Aquella noche durmió en el gran lecho que perteneció a Giscón, con almohadones de ánade y cortinajes de gasa para protegerlo de los insectos. Al principio se sintió tan intimidado que le costó serenarse para conciliar el sueño, pero a la mañana siguiente, cuando vio el raudal de luz que entraba por los arcos que daban al patio central, sintió una rara felicidad.
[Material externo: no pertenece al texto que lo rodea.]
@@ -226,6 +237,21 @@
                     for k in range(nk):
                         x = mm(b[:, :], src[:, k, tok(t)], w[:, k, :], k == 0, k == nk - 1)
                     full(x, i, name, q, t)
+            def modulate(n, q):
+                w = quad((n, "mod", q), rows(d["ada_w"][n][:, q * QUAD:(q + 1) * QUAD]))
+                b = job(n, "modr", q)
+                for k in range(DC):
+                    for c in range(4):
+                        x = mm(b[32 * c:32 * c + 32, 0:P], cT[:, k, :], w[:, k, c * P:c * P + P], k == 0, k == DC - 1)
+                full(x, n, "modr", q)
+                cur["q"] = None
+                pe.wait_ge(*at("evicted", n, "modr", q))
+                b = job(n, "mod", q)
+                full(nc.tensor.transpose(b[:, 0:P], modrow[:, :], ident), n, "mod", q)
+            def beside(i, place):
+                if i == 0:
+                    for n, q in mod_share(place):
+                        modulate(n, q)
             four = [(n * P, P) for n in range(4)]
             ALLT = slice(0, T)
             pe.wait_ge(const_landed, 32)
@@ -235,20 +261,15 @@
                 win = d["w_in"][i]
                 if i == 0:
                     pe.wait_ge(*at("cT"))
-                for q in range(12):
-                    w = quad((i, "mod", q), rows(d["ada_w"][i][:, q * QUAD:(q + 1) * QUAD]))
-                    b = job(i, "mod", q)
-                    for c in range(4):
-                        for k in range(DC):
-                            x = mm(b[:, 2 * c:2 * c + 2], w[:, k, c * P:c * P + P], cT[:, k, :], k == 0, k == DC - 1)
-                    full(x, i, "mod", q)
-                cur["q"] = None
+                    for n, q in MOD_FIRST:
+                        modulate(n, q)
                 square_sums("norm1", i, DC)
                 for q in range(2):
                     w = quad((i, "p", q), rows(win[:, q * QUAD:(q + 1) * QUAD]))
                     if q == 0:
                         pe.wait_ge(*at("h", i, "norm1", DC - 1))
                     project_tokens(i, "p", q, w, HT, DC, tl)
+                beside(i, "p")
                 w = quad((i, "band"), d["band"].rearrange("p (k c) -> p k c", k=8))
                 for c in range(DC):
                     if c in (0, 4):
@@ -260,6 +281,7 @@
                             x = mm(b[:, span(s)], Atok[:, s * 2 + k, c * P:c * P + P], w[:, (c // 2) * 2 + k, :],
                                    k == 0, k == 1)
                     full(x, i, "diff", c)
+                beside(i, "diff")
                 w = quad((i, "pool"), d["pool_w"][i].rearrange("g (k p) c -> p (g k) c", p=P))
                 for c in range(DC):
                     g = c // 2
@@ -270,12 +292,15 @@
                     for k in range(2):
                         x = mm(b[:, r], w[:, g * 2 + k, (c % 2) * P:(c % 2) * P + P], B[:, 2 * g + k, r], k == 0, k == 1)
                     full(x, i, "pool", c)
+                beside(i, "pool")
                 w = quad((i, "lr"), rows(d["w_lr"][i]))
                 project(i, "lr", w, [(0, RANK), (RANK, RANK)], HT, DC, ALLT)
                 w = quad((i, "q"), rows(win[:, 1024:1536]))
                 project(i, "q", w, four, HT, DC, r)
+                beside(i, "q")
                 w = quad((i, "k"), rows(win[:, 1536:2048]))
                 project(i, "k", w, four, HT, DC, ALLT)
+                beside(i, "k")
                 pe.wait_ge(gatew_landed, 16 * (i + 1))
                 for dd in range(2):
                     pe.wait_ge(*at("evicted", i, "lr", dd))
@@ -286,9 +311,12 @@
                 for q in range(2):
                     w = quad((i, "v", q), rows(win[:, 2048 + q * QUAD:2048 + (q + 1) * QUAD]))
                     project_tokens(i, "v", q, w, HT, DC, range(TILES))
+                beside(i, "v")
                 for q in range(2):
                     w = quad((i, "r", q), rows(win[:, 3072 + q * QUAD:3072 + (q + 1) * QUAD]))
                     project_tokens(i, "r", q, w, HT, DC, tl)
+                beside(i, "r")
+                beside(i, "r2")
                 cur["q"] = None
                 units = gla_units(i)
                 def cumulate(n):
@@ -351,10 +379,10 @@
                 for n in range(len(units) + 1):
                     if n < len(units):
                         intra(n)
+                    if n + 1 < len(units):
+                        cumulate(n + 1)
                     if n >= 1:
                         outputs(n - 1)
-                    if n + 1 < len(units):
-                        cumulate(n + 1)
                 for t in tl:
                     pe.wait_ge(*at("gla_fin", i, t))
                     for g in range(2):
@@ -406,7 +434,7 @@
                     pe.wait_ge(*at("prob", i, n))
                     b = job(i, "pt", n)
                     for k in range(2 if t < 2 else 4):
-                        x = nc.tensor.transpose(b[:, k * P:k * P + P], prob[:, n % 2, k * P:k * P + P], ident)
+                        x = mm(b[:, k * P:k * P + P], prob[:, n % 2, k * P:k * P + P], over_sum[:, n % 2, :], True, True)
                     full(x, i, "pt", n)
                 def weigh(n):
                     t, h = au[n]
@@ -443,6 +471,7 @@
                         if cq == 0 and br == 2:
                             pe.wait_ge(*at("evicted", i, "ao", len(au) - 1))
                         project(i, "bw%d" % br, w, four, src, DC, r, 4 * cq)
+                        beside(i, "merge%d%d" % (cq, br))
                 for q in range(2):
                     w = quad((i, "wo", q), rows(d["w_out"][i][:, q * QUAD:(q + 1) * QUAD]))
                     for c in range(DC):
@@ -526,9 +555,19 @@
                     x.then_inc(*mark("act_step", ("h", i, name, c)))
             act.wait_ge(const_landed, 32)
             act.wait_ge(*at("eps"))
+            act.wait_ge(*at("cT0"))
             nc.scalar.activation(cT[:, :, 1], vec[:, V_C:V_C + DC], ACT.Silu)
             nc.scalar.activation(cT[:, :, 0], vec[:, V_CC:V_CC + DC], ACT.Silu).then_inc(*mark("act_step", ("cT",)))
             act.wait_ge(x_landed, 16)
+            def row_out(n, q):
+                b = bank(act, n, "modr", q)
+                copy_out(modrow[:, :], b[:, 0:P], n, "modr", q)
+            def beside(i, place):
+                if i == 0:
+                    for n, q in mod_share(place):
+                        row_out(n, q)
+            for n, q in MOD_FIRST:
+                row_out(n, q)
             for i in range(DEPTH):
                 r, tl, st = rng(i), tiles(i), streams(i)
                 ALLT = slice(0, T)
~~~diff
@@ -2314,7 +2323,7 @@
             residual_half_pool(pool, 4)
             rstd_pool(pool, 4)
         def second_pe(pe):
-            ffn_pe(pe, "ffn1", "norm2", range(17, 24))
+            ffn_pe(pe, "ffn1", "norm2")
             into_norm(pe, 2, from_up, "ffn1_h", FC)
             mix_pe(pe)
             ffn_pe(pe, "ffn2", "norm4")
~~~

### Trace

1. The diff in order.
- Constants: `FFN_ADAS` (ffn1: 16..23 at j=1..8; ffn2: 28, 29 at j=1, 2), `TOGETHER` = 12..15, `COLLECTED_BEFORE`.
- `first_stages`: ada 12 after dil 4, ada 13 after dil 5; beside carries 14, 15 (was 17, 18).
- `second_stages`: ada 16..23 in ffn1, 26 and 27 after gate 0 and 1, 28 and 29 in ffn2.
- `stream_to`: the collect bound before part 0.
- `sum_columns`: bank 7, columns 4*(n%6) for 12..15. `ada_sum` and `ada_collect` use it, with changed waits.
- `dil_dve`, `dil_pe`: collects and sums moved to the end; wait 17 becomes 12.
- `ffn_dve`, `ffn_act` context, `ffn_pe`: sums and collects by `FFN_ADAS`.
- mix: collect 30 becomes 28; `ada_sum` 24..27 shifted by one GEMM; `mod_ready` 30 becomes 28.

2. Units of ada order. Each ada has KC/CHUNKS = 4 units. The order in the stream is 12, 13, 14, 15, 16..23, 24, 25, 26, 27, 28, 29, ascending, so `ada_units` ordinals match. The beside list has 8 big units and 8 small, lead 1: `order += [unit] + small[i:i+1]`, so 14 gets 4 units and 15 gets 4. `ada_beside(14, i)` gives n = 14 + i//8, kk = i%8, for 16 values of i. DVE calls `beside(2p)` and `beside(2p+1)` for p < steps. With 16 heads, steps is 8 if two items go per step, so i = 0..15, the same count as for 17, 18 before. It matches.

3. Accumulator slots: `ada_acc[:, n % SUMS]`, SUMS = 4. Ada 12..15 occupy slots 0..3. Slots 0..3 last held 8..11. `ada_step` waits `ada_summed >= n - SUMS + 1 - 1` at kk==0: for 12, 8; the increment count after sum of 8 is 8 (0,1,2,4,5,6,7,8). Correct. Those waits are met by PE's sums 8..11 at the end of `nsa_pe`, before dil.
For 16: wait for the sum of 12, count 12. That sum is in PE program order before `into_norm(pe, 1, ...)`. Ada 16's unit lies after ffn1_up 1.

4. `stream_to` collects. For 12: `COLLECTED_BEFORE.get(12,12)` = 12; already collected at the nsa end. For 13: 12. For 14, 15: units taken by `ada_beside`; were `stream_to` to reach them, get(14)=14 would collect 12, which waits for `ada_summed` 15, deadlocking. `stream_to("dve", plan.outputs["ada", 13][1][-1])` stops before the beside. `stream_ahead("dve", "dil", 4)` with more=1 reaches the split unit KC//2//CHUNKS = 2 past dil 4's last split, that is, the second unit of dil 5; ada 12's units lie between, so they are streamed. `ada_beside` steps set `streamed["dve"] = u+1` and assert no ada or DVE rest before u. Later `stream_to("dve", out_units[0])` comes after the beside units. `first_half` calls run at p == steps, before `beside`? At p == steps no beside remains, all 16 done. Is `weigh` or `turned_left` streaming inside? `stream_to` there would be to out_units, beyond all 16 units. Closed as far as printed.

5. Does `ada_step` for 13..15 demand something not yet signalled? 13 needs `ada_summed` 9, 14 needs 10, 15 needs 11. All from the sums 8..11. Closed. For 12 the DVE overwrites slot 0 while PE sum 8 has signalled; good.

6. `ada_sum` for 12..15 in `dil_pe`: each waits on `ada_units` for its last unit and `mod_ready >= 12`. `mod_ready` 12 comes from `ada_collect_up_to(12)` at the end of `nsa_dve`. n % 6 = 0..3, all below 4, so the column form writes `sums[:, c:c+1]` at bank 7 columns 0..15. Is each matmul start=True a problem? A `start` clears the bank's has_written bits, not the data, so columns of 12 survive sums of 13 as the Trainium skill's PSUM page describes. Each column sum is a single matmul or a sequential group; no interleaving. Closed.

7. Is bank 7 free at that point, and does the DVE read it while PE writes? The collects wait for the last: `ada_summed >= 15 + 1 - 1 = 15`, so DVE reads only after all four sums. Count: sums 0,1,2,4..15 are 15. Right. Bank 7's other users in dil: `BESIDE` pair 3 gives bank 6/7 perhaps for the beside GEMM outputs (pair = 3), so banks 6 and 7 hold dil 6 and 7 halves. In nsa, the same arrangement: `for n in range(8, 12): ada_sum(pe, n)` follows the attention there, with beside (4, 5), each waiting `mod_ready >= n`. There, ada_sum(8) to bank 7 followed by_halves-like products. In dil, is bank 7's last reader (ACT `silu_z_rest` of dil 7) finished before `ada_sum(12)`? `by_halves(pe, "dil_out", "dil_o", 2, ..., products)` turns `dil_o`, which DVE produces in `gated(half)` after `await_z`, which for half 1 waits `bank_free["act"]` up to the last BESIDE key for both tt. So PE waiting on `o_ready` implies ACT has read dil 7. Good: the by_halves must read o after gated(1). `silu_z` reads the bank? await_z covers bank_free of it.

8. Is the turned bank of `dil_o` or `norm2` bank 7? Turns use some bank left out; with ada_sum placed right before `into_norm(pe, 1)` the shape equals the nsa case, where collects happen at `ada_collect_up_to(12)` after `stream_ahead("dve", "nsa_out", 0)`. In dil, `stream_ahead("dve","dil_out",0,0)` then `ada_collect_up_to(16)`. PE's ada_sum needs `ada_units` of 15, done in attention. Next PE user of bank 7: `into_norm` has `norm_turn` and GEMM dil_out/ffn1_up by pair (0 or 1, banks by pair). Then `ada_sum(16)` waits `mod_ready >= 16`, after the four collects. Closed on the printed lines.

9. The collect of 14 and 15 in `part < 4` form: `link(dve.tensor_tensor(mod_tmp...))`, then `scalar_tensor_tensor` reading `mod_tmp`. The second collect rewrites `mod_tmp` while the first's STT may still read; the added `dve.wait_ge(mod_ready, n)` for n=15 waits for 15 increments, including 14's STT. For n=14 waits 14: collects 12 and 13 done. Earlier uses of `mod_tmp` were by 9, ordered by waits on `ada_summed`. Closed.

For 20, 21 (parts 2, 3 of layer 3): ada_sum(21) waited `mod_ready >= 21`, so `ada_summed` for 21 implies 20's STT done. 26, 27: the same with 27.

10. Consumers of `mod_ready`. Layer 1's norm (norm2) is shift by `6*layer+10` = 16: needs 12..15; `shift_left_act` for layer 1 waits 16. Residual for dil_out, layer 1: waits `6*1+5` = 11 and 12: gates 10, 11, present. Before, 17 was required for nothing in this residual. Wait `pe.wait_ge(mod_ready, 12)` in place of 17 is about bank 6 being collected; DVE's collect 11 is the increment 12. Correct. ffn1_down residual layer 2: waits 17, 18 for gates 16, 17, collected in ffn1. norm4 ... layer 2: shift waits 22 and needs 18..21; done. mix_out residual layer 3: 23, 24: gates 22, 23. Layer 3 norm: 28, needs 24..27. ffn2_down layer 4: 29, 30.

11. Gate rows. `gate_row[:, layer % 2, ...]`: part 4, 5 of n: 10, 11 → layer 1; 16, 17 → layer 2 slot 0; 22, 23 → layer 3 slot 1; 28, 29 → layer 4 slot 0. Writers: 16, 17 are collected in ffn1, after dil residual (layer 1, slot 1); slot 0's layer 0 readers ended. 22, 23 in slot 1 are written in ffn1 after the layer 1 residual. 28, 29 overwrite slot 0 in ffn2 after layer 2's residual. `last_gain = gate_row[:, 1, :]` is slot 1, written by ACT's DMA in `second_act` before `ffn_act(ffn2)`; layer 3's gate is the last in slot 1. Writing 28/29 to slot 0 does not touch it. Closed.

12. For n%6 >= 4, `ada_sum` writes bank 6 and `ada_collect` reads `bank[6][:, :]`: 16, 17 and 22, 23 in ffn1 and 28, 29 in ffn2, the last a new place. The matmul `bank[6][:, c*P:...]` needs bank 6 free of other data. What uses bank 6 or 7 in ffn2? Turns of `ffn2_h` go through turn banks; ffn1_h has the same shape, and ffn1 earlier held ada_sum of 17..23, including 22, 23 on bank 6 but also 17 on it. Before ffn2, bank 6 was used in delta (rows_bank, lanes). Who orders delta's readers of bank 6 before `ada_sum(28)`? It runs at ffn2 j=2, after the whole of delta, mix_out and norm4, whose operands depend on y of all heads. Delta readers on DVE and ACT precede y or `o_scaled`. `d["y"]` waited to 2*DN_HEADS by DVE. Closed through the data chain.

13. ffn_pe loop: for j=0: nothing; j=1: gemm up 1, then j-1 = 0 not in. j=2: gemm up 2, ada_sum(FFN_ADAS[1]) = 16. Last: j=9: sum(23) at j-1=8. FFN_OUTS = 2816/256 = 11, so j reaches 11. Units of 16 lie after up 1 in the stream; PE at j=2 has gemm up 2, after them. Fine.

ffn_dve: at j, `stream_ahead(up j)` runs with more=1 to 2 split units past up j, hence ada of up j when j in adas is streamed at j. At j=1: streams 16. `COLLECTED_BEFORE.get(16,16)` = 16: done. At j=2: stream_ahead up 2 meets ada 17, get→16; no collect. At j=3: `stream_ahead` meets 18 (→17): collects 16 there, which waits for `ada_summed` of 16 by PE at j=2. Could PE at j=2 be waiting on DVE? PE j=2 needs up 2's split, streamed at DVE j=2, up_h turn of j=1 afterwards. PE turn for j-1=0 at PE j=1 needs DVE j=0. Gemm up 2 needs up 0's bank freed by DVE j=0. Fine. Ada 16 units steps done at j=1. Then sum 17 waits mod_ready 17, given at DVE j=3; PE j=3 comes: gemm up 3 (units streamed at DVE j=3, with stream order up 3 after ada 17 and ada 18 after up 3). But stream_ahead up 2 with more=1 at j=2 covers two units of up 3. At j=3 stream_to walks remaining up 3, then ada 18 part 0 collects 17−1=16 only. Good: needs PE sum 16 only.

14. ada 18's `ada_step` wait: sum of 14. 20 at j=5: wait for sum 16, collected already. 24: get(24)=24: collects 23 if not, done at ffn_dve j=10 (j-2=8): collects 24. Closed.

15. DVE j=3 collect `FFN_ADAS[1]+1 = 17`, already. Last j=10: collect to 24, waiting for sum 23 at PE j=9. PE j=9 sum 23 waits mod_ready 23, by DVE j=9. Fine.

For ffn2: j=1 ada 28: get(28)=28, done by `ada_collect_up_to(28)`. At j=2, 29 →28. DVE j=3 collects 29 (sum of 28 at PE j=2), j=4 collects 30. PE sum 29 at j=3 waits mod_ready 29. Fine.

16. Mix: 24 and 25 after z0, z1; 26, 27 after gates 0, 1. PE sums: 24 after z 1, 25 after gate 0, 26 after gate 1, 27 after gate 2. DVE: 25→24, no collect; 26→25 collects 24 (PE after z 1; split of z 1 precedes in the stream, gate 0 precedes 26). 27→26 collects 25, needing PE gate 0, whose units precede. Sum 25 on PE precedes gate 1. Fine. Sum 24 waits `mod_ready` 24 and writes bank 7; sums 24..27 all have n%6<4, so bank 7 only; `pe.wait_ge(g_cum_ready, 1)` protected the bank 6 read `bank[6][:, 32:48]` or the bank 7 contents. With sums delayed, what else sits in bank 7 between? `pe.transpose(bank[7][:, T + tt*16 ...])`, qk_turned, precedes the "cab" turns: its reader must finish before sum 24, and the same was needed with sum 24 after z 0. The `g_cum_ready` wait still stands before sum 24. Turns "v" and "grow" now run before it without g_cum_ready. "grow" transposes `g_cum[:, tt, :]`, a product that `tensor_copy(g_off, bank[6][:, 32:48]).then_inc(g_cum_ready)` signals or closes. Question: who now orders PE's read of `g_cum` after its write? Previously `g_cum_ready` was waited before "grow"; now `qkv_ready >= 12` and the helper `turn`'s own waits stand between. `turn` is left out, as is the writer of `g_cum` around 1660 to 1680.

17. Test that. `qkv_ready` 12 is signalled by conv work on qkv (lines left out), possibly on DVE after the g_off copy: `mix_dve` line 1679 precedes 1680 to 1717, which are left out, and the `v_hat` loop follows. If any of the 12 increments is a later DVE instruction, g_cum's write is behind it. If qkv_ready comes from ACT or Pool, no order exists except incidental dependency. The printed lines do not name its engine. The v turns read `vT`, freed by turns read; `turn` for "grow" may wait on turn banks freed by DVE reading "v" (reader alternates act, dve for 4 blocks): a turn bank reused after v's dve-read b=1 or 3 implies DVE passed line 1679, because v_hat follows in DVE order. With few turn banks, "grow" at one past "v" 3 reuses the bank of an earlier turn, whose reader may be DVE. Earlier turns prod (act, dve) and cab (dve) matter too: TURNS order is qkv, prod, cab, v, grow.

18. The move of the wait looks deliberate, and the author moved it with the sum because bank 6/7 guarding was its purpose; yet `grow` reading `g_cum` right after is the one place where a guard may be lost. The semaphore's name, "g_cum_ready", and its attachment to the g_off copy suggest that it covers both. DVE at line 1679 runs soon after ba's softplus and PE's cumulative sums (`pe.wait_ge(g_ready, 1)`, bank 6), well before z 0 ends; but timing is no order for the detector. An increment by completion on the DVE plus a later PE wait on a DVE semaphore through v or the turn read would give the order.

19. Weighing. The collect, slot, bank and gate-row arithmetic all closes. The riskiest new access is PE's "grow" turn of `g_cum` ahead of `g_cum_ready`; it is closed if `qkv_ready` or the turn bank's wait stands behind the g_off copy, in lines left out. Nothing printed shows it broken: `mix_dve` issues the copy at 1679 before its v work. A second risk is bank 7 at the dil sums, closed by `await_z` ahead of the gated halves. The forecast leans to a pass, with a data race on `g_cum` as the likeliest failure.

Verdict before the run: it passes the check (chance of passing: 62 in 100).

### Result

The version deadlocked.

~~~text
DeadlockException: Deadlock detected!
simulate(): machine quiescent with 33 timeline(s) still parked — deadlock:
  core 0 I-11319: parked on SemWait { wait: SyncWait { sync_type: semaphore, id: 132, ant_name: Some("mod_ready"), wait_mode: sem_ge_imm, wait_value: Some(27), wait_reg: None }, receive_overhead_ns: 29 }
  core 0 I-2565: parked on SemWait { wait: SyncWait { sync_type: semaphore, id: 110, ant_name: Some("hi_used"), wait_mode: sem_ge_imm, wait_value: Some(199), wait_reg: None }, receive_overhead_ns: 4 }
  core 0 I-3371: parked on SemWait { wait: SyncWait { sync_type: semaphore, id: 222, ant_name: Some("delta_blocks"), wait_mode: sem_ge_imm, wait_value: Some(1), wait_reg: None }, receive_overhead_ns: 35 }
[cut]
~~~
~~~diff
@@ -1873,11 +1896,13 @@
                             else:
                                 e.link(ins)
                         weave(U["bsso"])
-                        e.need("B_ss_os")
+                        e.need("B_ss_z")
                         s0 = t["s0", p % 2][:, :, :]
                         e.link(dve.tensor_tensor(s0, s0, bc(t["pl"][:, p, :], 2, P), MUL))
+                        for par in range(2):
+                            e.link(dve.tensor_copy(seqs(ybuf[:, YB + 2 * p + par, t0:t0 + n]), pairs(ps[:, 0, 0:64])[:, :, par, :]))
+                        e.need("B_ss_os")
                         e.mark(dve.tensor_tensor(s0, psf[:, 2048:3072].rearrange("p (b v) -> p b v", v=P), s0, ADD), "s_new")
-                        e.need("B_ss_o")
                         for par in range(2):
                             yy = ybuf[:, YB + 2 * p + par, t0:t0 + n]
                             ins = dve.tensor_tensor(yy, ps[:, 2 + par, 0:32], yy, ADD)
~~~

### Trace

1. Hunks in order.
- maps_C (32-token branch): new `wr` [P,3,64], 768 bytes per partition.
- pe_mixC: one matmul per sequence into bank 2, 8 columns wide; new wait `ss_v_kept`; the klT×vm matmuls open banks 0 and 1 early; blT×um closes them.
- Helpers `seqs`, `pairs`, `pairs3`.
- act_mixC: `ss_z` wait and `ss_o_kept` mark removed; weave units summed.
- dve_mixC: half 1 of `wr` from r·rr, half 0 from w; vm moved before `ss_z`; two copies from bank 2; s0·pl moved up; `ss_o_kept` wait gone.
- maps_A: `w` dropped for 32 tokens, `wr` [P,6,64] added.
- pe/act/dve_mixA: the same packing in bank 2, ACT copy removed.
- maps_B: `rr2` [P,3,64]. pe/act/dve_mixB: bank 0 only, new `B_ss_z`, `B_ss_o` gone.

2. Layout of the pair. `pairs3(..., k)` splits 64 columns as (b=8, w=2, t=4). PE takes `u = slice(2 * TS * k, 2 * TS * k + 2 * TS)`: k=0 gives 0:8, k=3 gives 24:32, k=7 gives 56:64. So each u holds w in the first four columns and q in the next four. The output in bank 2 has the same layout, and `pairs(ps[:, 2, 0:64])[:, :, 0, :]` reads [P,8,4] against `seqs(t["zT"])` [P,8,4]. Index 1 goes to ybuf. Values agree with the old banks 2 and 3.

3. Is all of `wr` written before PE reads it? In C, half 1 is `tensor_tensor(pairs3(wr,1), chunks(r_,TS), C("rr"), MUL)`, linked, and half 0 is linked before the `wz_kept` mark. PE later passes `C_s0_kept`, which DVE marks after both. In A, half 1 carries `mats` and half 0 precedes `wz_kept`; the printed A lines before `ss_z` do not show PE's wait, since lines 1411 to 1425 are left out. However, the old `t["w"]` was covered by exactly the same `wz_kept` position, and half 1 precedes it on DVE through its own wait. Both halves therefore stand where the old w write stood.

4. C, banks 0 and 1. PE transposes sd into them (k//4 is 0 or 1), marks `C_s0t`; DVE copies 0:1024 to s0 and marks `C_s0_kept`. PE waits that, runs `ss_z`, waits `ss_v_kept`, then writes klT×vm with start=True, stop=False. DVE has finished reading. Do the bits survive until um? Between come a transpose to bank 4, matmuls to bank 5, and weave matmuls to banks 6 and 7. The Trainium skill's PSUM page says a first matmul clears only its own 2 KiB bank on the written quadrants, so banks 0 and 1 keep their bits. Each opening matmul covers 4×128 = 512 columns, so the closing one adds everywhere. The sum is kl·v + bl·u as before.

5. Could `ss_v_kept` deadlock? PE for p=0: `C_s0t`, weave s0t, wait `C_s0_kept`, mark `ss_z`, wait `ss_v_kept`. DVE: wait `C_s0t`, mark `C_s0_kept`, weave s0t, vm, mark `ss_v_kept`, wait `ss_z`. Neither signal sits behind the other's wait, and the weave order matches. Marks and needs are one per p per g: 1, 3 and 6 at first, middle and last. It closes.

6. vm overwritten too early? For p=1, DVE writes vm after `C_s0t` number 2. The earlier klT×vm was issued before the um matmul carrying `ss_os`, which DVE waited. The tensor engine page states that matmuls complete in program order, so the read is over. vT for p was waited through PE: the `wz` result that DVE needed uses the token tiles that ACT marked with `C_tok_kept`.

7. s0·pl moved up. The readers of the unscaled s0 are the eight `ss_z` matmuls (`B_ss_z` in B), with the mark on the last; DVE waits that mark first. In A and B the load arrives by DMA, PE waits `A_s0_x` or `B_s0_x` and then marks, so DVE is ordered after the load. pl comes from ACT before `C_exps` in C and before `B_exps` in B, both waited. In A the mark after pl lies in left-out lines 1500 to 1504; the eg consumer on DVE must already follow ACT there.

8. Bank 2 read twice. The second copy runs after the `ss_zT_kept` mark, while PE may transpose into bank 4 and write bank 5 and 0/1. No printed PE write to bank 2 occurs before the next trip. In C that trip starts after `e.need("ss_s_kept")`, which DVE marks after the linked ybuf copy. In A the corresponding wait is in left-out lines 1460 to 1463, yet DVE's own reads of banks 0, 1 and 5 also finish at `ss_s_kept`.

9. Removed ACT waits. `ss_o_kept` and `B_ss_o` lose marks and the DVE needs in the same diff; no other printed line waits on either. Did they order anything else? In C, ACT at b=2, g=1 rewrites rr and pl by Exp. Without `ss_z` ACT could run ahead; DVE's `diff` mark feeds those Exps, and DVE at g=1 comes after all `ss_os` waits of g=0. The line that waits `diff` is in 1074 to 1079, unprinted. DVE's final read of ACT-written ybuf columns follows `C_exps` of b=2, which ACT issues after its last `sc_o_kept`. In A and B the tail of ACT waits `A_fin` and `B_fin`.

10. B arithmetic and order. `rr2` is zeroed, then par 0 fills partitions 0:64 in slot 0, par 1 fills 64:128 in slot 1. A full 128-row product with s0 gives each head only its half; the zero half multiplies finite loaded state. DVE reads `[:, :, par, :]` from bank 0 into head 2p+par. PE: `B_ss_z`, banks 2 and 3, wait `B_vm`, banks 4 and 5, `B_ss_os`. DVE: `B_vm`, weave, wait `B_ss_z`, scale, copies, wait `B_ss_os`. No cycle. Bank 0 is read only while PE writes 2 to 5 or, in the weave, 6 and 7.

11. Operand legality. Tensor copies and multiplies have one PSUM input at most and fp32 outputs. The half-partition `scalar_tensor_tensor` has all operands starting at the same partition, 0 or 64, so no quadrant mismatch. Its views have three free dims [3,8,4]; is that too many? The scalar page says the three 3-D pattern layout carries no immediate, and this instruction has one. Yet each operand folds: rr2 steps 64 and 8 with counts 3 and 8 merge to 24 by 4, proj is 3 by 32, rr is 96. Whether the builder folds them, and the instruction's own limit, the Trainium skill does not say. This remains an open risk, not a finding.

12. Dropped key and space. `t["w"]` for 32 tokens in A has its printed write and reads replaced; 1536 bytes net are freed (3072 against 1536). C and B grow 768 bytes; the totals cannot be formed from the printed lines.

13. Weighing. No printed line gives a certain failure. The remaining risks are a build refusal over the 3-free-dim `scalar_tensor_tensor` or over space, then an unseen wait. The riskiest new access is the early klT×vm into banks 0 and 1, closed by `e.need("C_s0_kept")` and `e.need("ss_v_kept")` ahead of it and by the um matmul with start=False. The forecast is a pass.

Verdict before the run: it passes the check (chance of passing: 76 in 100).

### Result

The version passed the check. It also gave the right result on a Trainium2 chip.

Allí estaban los trofeos que su hermano había ido acumulando en su corta existencia: dos cráneos de ciervo con espléndidas cuernas, las tres cáteras familiares que pertenecieron a su padre, a su abuelo y a su bisabuelo, un casco cartaginés, la concha de una tortuga gigante… También vio sus propios tesoros dispuestos en una mesa como si fuera el ajuar de un novio: la falcata que le regaló Aristaco, sus pequeñas figurillas de arcilla representando caballos y guerreros, la fíbula de plata que le entregó su madre al cumplir los dieciséis años y una caja de nácar que le dio Graco, el amigo de su padre, con arena traída de Esparta.

Ese mismo día cuando fue a sentarse a la mesa, su madre le cedió la cabecera delante de los sirvientes, a los que había llamado para que fueran testigos de sus palabras:

—De hoy en adelante él es el cabeza de familia.

A partir de entonces, el trato de los criados cambió. Ya no le llamaban por su nombre, sino señor. Paukas ponía sus manos como escalón para ayudarle a montar y se quitaba el sombrero de paja cuando se dirigía a él.

Al fin comprendía el último rasgo generoso de Giscón, cuando decidió sacrificarse y le dijo con cara de pícaro que se iba tranquilo porque los Ulones tenían heredero. Él se lo tomó como un halago o una forma de tranquilizarle, pues nunca hubiera imaginado ser aceptado sin reticencias por los criados y hasta por el Consejo de Ancianos que le llamó para que ocupara el asiento de Giscón en la asamblea.

Probablemente había pesado más en el cómputo de ventajas e inconvenientes, mantener la apariencia del linaje en el varón restante aunque hubiera que pasar por alto su peculiar origen. A fin de cuentas, el muchacho era hijo de Lea y en sus venas también corría sangre de caudillos. Su presencia en la asamblea significaba un voto más, seguramente influenciable, y ahora que su madre lo había nombrado cabeza de familia, disponía de un rico patrimonio que no se podía desdeñar.

Asio se dejaba hacer y no manifestaba sus verdaderos sentimientos ni sus opiniones. Tampoco el carácter combativo que le impulsaba a indagar la razón última de las cosas. Se reservaba para Alakén, quien debía soportar largas diatribas sobre esto o lo otro hasta que le sellaba la boca con la suya.

El amigo estaba entusiasmado con su transformación. Ser el hombre de la casa le había sentado bien, se le veía menos lánguido, más hecho.

—Así comprenderás mejor mi situación, siempre pendiente de mis hermanos pequeños y los pobres abuelos, tan mayores y tan tristes. A lo mejor ya no te enfadas tanto cuando no puedo verte porque estoy ocupado en casa.

Asio sonreía sentado junto a su amor mientras con un palo golpeaba los guijarros del suelo para arrojarlos más lejos. Tenía razón Alak. En los cuarenta días últimos del verano se habían visto poco y él no se lo había reprochado. Esta aceptación mutua de los deberes de cada uno debía formar parte también de la madurez que se le había venido encima en los últimos meses.